[Python-checkins] r61394 - doctools/trunk/sphinx/builder.py doctools/trunk/sphinx/linkcheck.py
georg.brandl
python-checkins at python.org
Sat Mar 15 00:47:31 CET 2008
Author: georg.brandl
Date: Sat Mar 15 00:47:30 2008
New Revision: 61394
Added:
doctools/trunk/sphinx/linkcheck.py
Modified:
doctools/trunk/sphinx/builder.py
Log:
Move link checker to its own file. Use different user-agent to enable Wikipedia lookup.
Modified: doctools/trunk/sphinx/builder.py
==============================================================================
--- doctools/trunk/sphinx/builder.py (original)
+++ doctools/trunk/sphinx/builder.py Sat Mar 15 00:47:30 2008
@@ -5,7 +5,7 @@
Builder classes for different output formats.
- :copyright: 2007-2008 by Georg Brandl, Thomas Lamb.
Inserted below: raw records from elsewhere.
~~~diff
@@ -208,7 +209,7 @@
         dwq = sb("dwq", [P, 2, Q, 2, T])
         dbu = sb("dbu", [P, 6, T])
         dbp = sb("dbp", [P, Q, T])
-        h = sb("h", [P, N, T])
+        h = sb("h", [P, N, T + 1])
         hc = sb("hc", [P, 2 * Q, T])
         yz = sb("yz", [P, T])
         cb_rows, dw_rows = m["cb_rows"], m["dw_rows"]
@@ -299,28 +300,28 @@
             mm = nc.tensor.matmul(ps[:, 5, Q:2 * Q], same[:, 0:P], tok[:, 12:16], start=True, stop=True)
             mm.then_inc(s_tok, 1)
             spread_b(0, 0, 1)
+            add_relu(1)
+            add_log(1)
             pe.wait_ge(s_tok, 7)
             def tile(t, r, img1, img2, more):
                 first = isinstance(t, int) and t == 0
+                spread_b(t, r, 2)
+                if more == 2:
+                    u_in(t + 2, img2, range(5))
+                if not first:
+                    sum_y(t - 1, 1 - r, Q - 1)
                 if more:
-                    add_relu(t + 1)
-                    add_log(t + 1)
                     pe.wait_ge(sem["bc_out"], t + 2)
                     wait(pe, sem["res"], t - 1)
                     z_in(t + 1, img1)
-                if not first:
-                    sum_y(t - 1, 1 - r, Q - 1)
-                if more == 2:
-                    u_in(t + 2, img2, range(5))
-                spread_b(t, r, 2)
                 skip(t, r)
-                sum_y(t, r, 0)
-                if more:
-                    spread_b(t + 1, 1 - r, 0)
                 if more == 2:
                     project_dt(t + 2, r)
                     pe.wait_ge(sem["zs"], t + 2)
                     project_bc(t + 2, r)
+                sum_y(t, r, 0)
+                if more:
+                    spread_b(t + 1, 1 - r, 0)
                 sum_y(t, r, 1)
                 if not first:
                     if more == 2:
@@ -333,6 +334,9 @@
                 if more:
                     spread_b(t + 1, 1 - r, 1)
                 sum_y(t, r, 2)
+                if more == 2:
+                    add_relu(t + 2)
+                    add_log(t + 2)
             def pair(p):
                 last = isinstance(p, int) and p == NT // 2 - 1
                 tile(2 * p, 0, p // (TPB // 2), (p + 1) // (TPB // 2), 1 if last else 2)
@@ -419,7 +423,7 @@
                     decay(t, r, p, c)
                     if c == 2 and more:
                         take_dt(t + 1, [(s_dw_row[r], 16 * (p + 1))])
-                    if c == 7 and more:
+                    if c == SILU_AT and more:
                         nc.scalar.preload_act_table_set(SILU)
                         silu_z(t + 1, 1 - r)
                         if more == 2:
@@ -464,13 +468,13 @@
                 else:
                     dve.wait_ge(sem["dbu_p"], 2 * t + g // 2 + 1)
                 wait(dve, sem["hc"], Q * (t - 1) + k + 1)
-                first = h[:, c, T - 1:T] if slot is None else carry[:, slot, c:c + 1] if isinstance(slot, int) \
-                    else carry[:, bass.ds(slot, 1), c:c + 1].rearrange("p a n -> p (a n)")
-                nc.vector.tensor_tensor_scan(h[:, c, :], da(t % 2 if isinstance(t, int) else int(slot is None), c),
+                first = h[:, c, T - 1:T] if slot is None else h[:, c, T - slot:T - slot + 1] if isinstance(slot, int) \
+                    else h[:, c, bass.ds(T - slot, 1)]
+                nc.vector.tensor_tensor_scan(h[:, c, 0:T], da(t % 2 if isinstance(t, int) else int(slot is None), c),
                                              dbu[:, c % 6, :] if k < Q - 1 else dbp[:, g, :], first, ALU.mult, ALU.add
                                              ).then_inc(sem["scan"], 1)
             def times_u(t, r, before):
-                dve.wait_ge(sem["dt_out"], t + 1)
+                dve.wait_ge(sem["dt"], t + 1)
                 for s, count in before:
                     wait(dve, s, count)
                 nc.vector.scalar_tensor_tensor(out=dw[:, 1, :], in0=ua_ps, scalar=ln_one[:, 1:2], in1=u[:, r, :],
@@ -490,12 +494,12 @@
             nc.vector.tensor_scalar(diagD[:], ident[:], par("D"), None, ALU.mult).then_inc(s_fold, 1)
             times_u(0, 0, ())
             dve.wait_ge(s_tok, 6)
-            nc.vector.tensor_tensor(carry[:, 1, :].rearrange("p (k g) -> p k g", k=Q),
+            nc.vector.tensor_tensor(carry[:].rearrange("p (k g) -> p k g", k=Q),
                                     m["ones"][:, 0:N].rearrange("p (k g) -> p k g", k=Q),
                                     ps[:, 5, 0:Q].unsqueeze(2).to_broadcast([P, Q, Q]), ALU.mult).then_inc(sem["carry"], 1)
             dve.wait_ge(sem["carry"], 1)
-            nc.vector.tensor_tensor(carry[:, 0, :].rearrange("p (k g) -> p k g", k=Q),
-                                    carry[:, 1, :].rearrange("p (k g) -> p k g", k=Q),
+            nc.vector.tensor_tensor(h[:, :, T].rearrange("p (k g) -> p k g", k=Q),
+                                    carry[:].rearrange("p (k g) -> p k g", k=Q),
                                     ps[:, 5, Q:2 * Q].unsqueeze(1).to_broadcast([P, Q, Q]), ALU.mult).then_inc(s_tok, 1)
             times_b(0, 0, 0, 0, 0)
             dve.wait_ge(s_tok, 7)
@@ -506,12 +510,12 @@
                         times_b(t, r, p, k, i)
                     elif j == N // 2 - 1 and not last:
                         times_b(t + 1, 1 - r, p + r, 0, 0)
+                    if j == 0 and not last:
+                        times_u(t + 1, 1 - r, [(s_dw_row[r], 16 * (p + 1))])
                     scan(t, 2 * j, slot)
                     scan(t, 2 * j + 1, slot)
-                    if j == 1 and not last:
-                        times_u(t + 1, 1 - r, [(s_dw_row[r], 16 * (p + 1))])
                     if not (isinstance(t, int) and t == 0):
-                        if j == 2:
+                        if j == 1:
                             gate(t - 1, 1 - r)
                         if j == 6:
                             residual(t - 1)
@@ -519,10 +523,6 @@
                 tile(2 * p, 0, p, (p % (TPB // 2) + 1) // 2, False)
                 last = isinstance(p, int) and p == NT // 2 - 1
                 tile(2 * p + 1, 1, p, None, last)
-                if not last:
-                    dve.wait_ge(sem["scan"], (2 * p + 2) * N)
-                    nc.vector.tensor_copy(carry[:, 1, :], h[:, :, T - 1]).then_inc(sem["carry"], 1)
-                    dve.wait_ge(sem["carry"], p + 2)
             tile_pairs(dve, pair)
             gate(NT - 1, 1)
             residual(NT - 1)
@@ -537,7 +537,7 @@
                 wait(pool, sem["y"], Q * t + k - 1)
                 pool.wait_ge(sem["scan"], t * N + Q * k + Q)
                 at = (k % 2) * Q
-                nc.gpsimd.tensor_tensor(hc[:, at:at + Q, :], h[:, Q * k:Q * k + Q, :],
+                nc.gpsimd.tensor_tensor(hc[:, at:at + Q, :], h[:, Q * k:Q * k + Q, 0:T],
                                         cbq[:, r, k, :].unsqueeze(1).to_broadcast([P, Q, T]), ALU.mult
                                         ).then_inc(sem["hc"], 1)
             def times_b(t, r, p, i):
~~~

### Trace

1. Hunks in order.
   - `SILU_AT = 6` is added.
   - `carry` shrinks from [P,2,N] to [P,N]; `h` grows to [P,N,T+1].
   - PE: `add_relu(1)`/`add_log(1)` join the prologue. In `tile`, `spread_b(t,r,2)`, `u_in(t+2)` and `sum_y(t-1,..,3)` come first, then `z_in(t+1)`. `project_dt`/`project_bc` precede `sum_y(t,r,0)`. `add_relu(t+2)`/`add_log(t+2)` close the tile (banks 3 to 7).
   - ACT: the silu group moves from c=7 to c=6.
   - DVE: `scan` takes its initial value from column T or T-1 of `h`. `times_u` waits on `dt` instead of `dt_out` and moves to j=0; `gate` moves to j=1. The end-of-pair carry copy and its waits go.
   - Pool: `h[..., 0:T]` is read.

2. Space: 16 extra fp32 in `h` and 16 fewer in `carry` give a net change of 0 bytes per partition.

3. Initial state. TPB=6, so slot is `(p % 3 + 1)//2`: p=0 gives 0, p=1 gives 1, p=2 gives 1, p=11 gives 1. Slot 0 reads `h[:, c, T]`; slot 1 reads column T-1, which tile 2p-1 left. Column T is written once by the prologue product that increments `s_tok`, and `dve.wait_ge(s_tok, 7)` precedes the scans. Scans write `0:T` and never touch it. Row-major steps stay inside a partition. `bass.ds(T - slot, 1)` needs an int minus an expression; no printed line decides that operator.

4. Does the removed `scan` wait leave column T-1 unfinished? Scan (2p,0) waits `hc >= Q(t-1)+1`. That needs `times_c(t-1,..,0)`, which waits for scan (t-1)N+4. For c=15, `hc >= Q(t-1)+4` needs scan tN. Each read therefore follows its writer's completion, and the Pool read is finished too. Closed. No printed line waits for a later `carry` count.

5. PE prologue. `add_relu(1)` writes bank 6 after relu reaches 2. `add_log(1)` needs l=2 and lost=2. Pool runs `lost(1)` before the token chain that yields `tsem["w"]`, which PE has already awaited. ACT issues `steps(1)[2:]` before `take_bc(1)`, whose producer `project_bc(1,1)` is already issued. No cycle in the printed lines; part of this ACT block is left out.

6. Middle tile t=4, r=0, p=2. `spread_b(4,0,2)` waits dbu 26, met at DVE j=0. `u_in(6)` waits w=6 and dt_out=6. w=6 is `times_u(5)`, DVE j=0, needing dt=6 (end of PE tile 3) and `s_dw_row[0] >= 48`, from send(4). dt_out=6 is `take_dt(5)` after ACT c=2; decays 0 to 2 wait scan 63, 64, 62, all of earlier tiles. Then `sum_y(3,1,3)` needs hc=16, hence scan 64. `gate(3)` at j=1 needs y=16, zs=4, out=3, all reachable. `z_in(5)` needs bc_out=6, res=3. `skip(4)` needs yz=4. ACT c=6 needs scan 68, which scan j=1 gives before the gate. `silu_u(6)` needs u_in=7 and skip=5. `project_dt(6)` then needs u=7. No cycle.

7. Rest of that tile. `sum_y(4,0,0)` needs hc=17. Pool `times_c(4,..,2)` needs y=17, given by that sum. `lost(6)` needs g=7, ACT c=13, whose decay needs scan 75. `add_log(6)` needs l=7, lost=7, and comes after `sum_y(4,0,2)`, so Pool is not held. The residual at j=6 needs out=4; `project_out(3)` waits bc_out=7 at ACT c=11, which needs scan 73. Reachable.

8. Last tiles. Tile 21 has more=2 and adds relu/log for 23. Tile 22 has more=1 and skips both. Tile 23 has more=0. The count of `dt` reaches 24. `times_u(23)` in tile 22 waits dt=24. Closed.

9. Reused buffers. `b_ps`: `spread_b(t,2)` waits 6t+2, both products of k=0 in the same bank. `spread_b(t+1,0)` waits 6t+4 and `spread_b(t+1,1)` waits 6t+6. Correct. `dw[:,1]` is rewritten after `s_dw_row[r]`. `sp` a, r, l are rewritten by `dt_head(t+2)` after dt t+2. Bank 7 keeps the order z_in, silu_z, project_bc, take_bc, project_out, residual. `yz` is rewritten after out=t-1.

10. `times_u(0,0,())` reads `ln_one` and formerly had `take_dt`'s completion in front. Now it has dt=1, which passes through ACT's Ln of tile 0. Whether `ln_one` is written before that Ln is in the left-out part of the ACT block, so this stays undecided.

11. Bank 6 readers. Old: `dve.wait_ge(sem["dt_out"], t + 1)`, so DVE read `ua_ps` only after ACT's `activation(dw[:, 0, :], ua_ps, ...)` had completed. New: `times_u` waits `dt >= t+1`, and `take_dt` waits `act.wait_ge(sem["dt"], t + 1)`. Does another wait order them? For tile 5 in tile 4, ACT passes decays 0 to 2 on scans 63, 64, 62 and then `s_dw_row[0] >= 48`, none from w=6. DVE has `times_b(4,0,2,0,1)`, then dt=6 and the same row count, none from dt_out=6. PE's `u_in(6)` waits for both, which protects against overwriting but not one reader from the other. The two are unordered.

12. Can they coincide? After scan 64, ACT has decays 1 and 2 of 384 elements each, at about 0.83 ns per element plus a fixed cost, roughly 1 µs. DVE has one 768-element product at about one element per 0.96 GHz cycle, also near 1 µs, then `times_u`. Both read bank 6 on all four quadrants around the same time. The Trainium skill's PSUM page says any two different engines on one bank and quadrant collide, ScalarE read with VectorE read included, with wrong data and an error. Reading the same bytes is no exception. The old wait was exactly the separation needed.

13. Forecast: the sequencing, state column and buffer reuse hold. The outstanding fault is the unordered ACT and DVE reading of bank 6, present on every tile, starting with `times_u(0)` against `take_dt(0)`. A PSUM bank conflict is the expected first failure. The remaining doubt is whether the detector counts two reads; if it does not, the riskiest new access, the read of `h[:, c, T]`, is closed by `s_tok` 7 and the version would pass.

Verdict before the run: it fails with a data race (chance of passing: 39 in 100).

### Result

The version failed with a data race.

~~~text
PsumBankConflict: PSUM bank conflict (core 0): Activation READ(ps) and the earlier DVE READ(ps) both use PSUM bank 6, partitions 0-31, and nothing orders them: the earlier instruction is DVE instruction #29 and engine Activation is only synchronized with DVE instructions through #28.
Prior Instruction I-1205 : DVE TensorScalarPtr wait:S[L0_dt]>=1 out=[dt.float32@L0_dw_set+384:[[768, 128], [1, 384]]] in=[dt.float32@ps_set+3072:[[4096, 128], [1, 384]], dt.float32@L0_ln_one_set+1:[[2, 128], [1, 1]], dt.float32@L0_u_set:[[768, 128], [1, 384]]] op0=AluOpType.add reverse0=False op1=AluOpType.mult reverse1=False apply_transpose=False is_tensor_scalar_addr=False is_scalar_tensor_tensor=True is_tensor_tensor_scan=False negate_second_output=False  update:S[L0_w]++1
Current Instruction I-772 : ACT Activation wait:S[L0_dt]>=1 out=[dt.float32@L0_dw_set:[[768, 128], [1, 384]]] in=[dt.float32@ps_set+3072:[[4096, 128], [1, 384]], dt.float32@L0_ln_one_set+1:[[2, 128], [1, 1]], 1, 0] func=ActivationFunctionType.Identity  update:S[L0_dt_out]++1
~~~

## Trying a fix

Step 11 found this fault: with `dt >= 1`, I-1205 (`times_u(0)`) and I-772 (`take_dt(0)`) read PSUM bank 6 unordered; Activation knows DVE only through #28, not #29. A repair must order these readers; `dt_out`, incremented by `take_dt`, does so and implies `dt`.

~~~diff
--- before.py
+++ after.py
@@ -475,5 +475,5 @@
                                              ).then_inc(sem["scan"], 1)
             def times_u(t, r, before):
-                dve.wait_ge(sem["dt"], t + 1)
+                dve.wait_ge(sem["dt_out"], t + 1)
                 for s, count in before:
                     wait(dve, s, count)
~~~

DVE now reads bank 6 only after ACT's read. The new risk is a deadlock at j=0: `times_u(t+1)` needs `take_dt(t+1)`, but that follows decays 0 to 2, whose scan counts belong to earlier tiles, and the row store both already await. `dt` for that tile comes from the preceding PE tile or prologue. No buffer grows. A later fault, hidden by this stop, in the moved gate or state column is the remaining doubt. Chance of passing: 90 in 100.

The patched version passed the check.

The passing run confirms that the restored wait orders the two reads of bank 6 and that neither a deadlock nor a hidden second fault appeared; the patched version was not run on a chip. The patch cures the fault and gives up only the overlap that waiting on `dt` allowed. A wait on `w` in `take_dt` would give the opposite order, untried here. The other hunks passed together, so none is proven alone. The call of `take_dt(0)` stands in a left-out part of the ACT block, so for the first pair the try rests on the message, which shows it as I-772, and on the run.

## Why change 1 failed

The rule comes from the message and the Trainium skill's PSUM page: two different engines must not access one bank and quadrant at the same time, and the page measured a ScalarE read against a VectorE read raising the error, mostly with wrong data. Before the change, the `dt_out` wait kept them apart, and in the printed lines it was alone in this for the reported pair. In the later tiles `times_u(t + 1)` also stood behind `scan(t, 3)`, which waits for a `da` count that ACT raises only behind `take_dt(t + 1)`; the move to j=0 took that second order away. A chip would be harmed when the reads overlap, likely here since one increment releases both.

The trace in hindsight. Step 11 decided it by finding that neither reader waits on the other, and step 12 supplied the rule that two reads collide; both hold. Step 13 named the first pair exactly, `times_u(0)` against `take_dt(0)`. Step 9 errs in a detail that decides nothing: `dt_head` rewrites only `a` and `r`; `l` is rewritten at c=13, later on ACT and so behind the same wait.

+ :copyright: 2007-2008 by Georg Brandl.
:license: BSD.
"""
@@ -13,11 +13,9 @@
import time
import codecs
import shutil
-import socket
import cPickle as pickle
from os import path
from cgi import escape
-from urllib2 import urlopen, HTTPError
from docutils import nodes
from docutils.io import StringOutput, FileOutput, DocTreeInput
@@ -891,108 +889,7 @@
pass
-class CheckExternalLinksBuilder(Builder):
- """
- Checks for broken external links.
- """
- name = 'linkcheck'
-
- def init(self):
- self.good = set()
- self.broken = {}
- self.redirected = {}
- # set a timeout for non-responding servers
- socket.setdefaulttimeout(5.0)
- # create output file
- open(path.join(self.outdir, 'output.txt'), 'w').close()
-
- def get_target_uri(self, docname, typ=None):
- return ''
-
- def get_outdated_docs(self):
- return self.env.all_docs
-
- def prepare_writing(self, docnames):
- return
-
- def write_doc(self, docname, doctree):
- self.info()
- for node in doctree.traverse(nodes.reference):
- try:
- self.check(node, docname)
- except KeyError:
- continue
-
- def check(self, node, docname):
- uri = node['refuri']
-
- if '#' in uri:
- uri = uri.split('#')[0]
-
- if uri in self.good:
- return
-
- if uri[0:5] == 'http:' or uri[0:6] == 'https:':
- self.info(uri, nonl=1)
- lineno = None
- while lineno is None and node:
- node = node.parent
- lineno = node.line
-
- if uri in self.broken:
- (r, s) = self.broken[uri]
- elif uri in self.redirected:
- (r, s) = self.redirected[uri]
- else:
- (r, s) = self.resolve(uri)
-
- if r == 0:
- self.info(' - ' + darkgreen('working'))
- self.good.add(uri)
- elif r == 2:
- self.info(' - ' + red('broken: ') + s)
- self.broken[uri] = (r, s)
- self.write_entry('broken', docname, lineno, uri + ': ' + s)
- else:
- self.info(' - ' + purple('redirected') + ' to ' + s)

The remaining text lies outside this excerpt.